Last verified June 26, 2026
A view looking back on Grinnell Lake, Lake Josephine, and Swiftcurrent Lake from the Grinnell Glacier hike terminus. (Shutterstock/Bella Bender)

Glacier gives you about 75 good days a year. That’s the honest math. The full Going-to-the-Sun Road experience, the high trails, the boats, the lodges, all of it compresses into a window that runs roughly from early July to mid September. Everything else is a different park wearing the same name.

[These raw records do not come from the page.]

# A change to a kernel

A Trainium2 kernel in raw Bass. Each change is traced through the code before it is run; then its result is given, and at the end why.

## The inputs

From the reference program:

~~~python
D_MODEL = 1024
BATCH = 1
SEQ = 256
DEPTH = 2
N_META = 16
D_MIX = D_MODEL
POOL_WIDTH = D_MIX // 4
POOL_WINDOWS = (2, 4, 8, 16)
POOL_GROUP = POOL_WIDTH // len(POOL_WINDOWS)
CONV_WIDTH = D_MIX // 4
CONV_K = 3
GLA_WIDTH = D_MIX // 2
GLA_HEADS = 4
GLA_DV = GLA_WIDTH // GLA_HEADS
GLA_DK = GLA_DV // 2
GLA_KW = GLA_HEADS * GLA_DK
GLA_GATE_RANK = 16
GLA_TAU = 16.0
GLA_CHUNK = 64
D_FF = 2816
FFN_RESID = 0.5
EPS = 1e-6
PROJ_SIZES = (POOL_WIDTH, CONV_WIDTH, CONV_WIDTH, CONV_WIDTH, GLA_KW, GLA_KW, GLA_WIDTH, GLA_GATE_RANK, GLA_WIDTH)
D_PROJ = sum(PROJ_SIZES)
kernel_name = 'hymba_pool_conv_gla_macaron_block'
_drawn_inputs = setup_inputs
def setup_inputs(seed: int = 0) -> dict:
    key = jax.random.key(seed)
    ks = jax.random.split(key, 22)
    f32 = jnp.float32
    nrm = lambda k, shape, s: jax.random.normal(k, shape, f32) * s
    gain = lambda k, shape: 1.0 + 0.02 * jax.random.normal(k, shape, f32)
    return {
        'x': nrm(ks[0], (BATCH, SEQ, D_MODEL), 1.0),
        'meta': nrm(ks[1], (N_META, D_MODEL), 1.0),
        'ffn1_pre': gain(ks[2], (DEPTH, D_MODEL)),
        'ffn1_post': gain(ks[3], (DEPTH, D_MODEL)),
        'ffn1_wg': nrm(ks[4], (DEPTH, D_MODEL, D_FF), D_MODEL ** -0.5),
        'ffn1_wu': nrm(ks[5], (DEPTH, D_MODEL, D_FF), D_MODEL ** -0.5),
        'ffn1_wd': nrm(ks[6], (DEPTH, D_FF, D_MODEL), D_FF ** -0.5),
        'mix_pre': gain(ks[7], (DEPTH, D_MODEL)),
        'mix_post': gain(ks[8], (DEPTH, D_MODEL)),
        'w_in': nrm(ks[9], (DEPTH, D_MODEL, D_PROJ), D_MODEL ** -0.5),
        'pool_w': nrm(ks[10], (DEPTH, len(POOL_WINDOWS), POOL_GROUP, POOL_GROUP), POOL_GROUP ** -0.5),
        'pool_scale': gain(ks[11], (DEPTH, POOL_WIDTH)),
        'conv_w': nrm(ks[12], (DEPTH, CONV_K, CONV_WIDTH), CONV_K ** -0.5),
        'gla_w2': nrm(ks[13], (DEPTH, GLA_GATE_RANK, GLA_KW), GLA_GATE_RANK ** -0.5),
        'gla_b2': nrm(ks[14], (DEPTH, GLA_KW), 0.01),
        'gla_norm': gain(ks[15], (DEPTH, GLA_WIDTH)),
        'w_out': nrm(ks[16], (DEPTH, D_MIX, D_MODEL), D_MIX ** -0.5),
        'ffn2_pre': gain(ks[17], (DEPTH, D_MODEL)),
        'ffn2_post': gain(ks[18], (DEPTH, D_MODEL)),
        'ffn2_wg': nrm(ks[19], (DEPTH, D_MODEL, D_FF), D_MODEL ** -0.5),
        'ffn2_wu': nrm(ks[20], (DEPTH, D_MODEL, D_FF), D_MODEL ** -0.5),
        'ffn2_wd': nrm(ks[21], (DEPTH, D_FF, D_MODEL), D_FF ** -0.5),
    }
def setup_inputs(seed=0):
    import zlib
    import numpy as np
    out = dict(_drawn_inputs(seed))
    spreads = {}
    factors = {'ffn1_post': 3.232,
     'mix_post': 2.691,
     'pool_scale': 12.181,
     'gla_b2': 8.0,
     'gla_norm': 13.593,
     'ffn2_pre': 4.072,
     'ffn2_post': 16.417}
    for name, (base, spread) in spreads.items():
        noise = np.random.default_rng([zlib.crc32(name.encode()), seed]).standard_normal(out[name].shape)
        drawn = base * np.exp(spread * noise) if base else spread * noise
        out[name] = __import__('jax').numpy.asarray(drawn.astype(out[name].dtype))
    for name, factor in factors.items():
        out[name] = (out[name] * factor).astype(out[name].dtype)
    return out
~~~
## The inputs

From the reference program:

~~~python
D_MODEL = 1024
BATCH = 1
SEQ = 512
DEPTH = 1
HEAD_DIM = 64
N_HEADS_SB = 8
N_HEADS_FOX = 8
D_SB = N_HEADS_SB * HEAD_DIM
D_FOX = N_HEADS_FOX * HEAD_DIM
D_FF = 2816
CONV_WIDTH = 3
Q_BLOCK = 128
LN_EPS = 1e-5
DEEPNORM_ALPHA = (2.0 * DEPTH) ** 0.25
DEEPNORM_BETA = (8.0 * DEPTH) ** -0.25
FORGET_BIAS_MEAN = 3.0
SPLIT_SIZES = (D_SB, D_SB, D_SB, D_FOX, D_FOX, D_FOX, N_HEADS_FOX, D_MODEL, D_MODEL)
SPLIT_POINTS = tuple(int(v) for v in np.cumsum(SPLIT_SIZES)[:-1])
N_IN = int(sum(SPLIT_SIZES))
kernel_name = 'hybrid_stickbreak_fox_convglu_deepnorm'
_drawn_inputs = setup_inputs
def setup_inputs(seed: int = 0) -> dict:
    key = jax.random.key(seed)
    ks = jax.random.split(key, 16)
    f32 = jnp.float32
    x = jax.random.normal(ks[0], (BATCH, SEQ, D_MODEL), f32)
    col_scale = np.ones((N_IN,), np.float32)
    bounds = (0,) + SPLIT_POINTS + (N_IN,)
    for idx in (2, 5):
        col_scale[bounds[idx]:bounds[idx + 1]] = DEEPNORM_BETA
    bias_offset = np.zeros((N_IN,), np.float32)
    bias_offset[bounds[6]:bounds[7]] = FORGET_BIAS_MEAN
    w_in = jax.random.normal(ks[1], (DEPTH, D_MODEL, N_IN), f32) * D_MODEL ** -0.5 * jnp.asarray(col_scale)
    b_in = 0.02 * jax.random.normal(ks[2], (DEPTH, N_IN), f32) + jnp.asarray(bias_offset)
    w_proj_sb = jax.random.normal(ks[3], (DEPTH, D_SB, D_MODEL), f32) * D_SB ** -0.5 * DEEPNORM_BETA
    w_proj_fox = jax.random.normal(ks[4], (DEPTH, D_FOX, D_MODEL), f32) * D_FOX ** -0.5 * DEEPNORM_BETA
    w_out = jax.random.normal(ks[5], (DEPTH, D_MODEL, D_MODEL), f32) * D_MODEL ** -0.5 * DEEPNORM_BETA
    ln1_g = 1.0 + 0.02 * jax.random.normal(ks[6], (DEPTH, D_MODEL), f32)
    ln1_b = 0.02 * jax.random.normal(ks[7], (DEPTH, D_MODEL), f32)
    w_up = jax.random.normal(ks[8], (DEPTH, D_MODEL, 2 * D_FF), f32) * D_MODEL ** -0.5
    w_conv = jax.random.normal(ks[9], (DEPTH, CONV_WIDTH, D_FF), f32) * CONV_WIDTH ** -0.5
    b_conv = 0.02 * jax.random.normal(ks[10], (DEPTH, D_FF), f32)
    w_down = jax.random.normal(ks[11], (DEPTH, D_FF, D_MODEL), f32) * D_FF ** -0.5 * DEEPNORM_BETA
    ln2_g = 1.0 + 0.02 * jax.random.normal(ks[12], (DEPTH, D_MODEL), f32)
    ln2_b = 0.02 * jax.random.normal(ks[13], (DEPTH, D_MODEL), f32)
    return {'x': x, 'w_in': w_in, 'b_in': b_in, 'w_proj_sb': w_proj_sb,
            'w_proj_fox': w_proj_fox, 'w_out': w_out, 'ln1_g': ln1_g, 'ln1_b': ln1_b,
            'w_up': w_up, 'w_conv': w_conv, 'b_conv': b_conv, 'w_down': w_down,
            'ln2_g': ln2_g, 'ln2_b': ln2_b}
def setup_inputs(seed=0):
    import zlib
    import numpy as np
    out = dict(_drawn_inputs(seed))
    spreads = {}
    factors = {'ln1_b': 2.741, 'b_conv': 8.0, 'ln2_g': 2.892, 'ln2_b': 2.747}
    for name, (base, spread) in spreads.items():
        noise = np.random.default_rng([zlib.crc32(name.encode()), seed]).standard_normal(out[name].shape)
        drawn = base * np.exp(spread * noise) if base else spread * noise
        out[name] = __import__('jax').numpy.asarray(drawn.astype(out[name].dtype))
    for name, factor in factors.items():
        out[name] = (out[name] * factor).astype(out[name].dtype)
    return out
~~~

I don’t say that to scare you off the shoulder seasons. Some of my favorite versions of Glacier live there. I say it because more than any park in the Lower 48, timing decides what your trip actually is. So here’s the month by month reality, with NOAA temperature normals, the 2026 access changes (they’re big), and my honest take on when to go.

The Short Answer

Mid July through mid September if you want the whole park open. Late September if you want golden larches, thinner crowds, and don’t mind some services being closed. The second and third weeks of September are my pick for the best overall balance Glacier offers. Full road access, bears fattening up in the berry patches, cool hiking weather, and the summer crush visibly draining away by the day.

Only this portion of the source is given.